L’impact du Grenelle

Une fois de plus, voici un secteur, celui de la communication environnementale, qui aura considérablement évolué au lendemain du Grenelle de l’environnement et ce, de plusieurs manières. En premier lieu, les textes issus du Grenelle, dont les lois « Grenelle 1 » du 3 août 2009 et « Grenelle 2 » du 12 juillet 2010 comportent de nombreuses dispositions qui intéressent la communication verte : affichage environnemental, bilans carbone, étiquetage énergétique, affichage publicitaire, rapports Loi NRE, entre autres.

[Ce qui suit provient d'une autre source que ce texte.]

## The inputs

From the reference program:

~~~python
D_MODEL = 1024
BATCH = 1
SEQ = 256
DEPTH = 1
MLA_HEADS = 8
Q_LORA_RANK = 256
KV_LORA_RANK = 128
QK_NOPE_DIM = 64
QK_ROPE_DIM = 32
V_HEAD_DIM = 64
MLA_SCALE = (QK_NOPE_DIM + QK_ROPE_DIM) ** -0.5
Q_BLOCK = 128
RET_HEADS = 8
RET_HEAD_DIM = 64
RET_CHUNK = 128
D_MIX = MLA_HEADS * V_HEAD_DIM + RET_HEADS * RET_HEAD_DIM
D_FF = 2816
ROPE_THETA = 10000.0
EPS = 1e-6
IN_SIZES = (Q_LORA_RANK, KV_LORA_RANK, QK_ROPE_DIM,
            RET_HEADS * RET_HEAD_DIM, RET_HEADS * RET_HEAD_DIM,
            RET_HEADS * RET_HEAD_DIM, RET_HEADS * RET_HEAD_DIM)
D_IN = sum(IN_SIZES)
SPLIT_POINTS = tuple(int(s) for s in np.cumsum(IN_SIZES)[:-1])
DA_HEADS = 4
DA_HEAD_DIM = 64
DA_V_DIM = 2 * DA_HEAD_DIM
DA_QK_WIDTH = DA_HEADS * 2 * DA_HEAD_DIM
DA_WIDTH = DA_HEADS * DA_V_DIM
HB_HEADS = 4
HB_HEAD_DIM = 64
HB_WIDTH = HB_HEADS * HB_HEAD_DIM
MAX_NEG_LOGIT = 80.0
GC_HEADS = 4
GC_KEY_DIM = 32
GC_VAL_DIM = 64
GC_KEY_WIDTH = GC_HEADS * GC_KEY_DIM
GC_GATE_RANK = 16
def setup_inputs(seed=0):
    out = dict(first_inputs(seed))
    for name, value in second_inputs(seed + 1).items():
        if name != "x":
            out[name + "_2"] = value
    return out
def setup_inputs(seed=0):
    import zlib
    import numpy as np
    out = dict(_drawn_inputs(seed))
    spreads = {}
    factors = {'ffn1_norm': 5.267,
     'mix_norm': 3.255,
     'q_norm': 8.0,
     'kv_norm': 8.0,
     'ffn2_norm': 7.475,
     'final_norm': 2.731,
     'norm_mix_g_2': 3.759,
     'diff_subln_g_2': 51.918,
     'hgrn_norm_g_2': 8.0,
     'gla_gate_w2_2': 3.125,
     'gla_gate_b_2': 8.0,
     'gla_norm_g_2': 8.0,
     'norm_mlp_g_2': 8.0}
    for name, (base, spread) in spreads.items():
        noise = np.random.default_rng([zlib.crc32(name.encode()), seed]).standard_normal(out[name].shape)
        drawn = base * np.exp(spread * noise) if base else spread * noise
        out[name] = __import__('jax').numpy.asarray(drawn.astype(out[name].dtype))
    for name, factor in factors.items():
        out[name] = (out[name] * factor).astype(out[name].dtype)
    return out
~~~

En second lieu, l’avènement de la gouvernance à 5, du dialogue environnemental a modifié les rapports entre ONG et entreprises. Des politiques de partenariats et non plus simplement de mécénat se sont conclues, des instances d’échange comme les panels de parties prenantes se sont multipliées. En conséquence, la communication des uns et des autres a évolué. Son contenu par exemple. Une communication environnementale n’a de sens que si l’environnement est, non pas l’objet d’une campagne spécifique, mais au cœur de toutes les autres communications de l’entreprise. Preuve est faite que toutes les branches des politiques de protection de l’environnement sont liées et que celles-ci – conformément au principe d’intégration – sont au fondement des autres politiques. Il serait bien sûr trop long de développer ce point ici.

Je formule donc l’hypothèse – sans doute optimiste - selon laquelle la prise en compte du risque juridique permette à la communication environnementale de n’être pas simplement qu’un strict exercice publicitaire mais un levier – parmi d’autres - qui permette de transformer dans le bon sens l’activité des entreprises.